Extracted data entries
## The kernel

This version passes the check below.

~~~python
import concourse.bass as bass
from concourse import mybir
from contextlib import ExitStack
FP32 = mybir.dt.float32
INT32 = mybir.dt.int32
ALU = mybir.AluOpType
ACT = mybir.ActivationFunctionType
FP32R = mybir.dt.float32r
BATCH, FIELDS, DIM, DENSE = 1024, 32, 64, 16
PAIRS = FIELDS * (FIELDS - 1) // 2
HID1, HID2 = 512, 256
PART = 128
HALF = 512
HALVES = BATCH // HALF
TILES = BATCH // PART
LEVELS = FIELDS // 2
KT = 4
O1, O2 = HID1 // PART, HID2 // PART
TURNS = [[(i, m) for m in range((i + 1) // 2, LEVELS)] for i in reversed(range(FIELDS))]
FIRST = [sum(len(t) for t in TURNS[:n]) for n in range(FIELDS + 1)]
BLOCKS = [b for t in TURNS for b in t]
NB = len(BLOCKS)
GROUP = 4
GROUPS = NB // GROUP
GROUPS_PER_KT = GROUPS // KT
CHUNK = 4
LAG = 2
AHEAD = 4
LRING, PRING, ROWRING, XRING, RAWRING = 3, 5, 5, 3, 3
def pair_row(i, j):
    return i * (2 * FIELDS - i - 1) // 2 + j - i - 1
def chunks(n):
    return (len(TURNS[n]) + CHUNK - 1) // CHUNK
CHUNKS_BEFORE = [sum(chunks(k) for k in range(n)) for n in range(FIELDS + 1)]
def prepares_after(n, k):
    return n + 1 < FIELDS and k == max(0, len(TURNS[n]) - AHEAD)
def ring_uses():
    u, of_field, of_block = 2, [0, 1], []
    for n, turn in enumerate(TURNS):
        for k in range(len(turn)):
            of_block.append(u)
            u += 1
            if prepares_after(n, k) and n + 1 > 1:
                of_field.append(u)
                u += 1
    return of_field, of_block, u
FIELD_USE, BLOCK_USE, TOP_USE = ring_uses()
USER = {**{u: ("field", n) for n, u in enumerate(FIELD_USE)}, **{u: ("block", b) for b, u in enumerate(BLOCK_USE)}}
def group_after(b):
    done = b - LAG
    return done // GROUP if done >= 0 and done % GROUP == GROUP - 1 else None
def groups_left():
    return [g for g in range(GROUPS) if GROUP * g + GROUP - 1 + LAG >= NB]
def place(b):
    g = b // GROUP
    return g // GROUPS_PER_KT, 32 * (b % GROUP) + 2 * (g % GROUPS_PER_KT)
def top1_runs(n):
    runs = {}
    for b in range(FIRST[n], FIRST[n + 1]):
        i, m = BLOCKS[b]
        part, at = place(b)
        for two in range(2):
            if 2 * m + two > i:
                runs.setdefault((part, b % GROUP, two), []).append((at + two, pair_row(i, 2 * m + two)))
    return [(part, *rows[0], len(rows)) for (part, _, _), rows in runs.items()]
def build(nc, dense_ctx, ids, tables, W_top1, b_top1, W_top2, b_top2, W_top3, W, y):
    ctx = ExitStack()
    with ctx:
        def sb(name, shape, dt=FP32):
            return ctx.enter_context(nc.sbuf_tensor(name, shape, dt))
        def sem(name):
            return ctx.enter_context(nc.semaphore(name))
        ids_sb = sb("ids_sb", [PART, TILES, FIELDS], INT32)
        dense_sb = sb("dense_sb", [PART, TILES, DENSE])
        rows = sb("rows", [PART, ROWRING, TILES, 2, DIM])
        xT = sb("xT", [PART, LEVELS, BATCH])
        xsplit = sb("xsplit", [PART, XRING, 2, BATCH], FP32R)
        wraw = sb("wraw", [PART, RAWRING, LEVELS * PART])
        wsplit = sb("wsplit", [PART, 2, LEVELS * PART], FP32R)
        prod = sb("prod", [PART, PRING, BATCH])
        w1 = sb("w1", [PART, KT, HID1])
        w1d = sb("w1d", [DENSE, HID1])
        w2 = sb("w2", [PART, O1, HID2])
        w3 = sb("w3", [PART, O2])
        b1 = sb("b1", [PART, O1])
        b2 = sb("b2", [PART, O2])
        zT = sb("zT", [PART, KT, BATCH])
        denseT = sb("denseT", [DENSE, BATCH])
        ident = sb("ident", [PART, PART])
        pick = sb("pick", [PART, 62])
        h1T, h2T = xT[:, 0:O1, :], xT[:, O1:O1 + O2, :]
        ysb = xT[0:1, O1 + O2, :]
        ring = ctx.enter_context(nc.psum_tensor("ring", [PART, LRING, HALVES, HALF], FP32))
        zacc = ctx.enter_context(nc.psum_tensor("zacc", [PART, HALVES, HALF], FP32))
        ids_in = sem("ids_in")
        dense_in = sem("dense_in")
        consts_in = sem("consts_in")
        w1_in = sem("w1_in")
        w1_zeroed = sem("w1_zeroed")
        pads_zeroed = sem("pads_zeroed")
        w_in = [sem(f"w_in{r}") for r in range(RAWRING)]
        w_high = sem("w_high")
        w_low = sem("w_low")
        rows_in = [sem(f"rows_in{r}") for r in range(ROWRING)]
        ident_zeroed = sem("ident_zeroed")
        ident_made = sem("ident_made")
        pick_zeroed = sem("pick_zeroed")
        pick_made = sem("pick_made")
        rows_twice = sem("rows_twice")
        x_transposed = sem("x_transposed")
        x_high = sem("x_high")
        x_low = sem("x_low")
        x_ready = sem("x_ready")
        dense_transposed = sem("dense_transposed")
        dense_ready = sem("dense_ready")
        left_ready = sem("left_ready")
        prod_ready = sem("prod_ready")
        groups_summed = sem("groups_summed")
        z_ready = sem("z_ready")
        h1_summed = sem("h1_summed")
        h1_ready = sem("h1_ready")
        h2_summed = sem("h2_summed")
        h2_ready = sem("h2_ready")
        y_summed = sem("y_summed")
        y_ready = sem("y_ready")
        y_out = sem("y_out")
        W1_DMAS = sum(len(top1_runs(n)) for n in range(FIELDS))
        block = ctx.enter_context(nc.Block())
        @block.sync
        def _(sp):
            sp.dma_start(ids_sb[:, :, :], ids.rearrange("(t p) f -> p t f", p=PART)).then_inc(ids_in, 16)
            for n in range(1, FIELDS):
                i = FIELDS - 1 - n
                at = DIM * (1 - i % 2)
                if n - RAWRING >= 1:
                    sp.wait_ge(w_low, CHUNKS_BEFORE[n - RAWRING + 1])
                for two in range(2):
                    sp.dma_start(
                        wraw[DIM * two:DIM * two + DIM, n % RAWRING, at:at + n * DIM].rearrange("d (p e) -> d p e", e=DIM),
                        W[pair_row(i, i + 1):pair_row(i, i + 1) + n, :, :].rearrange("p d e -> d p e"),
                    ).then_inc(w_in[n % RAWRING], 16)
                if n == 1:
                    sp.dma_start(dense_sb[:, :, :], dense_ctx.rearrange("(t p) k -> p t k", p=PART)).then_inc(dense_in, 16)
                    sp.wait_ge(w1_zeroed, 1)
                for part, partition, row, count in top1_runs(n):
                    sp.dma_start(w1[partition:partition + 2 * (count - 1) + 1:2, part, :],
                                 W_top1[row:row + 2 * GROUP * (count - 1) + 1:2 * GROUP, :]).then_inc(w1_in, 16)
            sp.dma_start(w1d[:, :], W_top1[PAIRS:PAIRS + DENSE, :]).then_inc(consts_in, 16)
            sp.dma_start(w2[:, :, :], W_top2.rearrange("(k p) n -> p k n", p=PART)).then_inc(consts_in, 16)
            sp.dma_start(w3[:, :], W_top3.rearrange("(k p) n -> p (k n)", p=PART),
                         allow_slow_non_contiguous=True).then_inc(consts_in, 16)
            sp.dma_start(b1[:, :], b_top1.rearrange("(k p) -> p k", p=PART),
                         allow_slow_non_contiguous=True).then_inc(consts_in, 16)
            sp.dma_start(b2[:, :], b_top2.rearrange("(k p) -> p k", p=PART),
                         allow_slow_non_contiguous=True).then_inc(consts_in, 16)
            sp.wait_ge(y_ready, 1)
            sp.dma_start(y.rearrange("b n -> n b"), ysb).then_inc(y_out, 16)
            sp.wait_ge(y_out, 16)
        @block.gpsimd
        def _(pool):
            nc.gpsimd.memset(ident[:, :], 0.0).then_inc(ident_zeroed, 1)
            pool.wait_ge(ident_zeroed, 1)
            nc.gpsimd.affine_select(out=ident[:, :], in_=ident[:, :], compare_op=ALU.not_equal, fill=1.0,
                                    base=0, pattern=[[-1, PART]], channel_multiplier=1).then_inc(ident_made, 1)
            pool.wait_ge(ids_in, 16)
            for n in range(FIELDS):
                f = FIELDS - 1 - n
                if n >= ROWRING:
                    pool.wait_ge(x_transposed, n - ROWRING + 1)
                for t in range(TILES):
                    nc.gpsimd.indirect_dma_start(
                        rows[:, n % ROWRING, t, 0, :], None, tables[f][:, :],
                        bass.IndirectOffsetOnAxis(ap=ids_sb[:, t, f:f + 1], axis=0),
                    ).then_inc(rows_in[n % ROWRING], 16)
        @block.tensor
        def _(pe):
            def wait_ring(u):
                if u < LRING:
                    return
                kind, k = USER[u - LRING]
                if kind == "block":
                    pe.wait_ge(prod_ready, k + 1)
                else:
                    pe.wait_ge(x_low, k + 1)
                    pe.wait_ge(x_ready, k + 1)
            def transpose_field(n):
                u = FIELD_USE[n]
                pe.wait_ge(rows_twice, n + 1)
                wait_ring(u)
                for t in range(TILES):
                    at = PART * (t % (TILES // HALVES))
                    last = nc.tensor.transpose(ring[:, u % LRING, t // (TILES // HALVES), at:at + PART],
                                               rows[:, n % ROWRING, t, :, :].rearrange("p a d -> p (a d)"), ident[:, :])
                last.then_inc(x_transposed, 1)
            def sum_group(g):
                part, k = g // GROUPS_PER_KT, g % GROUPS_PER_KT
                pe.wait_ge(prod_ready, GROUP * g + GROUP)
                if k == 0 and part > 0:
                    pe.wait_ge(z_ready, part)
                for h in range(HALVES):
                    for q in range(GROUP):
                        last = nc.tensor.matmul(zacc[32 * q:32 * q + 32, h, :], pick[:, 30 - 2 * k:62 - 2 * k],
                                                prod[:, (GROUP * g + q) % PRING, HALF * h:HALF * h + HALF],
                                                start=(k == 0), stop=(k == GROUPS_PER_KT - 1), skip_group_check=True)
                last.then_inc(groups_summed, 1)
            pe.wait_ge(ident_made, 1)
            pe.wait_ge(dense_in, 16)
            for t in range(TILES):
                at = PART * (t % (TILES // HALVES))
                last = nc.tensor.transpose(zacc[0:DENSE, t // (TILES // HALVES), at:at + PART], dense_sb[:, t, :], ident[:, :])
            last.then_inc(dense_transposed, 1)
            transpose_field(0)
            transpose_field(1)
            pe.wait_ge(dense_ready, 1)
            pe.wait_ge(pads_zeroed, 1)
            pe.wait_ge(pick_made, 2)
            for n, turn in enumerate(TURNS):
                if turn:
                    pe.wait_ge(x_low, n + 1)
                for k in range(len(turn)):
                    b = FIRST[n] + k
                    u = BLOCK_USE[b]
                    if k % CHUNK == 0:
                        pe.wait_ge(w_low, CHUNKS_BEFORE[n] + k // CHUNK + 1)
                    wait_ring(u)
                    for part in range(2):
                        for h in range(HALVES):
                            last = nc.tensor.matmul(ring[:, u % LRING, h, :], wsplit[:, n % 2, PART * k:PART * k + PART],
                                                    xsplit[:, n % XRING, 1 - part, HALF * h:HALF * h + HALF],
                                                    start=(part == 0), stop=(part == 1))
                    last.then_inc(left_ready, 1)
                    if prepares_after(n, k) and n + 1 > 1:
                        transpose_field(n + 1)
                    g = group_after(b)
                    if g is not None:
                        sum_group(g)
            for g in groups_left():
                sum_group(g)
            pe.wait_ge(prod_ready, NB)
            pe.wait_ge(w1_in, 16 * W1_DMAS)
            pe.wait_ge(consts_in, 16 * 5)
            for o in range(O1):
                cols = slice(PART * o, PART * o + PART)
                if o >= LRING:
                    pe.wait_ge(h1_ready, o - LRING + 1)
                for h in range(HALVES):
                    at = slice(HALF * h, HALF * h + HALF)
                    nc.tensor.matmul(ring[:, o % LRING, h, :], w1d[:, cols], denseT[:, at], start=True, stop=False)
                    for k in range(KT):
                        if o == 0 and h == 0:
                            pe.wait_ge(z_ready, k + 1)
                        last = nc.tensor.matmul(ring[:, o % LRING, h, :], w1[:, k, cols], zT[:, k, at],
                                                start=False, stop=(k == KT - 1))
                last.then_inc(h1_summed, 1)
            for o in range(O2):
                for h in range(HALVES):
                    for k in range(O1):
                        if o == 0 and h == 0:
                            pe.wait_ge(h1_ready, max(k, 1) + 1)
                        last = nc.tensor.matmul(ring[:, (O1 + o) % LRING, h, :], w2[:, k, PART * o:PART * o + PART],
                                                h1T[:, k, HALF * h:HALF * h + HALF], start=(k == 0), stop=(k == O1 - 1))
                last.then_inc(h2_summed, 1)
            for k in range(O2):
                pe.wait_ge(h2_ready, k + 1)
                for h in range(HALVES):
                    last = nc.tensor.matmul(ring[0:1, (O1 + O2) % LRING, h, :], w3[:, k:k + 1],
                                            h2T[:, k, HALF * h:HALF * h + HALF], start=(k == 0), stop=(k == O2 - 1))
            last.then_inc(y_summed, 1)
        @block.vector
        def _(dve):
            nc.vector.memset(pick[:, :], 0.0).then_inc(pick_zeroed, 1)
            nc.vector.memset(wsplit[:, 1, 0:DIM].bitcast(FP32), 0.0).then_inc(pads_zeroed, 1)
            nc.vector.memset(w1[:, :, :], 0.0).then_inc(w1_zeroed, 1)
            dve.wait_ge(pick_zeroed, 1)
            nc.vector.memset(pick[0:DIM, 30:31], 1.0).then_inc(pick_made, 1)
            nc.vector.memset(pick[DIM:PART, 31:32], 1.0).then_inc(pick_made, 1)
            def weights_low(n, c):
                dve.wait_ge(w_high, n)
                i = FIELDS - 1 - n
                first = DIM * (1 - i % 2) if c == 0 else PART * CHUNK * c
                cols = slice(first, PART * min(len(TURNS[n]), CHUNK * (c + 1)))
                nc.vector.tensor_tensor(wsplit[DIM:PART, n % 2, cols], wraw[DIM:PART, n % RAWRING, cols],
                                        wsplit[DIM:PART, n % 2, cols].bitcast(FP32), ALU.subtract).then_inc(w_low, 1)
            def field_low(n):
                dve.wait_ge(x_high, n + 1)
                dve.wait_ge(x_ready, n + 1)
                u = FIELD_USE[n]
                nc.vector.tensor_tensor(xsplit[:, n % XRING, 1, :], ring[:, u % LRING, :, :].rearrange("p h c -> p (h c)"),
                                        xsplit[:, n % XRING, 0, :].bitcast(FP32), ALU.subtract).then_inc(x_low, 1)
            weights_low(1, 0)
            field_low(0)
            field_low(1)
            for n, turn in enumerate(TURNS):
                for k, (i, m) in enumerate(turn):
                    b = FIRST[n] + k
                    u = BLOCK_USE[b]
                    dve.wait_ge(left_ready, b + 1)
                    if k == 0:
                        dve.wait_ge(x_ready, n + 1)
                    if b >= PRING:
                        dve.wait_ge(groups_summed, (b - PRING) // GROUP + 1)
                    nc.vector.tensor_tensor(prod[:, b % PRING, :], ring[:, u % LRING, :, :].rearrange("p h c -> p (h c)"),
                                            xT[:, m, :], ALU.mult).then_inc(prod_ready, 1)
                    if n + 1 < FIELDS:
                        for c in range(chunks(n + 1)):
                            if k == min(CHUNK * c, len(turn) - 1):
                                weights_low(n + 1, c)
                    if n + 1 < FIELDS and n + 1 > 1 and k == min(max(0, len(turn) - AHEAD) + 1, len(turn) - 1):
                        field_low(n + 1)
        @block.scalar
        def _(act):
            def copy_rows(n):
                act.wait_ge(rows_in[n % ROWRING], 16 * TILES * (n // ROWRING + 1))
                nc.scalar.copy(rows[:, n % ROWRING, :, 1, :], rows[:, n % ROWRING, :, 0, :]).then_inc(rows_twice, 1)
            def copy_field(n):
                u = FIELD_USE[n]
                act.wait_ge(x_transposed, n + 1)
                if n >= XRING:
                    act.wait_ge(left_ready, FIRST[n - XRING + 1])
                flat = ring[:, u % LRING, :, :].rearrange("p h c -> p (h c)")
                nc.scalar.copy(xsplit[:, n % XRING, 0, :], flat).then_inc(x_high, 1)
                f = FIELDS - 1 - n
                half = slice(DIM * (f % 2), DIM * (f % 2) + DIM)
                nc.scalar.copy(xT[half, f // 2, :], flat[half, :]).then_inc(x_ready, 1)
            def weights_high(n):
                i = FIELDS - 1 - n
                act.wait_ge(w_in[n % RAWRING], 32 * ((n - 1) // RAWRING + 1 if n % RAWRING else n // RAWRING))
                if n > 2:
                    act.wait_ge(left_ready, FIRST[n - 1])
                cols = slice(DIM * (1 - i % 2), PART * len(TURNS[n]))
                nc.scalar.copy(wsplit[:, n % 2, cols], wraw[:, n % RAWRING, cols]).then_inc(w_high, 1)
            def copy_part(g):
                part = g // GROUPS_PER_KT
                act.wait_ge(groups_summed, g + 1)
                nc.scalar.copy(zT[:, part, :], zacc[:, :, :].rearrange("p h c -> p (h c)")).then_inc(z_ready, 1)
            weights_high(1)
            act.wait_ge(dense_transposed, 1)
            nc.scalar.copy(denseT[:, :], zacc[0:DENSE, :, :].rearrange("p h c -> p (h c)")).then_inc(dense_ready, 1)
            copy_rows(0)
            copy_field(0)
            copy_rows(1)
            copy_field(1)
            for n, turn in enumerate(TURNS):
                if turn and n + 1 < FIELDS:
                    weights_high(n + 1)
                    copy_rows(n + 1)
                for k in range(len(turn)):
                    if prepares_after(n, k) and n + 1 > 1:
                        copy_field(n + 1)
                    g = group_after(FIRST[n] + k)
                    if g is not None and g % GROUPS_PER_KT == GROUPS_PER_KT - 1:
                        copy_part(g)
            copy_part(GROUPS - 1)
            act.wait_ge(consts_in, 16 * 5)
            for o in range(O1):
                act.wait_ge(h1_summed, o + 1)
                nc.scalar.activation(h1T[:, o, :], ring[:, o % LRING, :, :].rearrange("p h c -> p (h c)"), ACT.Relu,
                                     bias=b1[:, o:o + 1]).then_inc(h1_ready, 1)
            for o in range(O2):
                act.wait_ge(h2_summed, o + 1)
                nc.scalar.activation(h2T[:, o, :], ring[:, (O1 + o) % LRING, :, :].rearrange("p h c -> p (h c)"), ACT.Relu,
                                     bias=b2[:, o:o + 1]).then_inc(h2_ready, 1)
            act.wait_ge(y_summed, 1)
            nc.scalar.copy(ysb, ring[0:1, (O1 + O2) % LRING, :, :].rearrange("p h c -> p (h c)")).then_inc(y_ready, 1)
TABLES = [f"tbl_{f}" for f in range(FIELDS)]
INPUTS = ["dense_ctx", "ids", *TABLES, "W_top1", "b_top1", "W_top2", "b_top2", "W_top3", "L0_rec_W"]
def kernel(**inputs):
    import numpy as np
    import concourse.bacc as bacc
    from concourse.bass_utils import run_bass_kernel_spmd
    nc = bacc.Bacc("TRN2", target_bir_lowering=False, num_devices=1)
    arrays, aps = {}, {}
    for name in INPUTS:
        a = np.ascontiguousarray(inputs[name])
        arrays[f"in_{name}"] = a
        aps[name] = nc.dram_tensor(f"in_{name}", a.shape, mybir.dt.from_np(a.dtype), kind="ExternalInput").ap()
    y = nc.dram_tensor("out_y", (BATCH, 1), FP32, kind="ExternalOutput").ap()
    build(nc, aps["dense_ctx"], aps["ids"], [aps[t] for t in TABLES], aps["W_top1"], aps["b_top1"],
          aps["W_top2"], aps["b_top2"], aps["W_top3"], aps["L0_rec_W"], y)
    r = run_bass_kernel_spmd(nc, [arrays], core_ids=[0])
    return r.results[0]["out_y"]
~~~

Work instruction
Please copy every line of the data that carries the string "USER".

Written solution
USER = {**{u: ("field", n) for n, u in enumerate(FIELD_USE)}, **{u: ("block", b) for b, u in enumerate(BLOCK_USE)}}
                kind, k = USER[u - LRING]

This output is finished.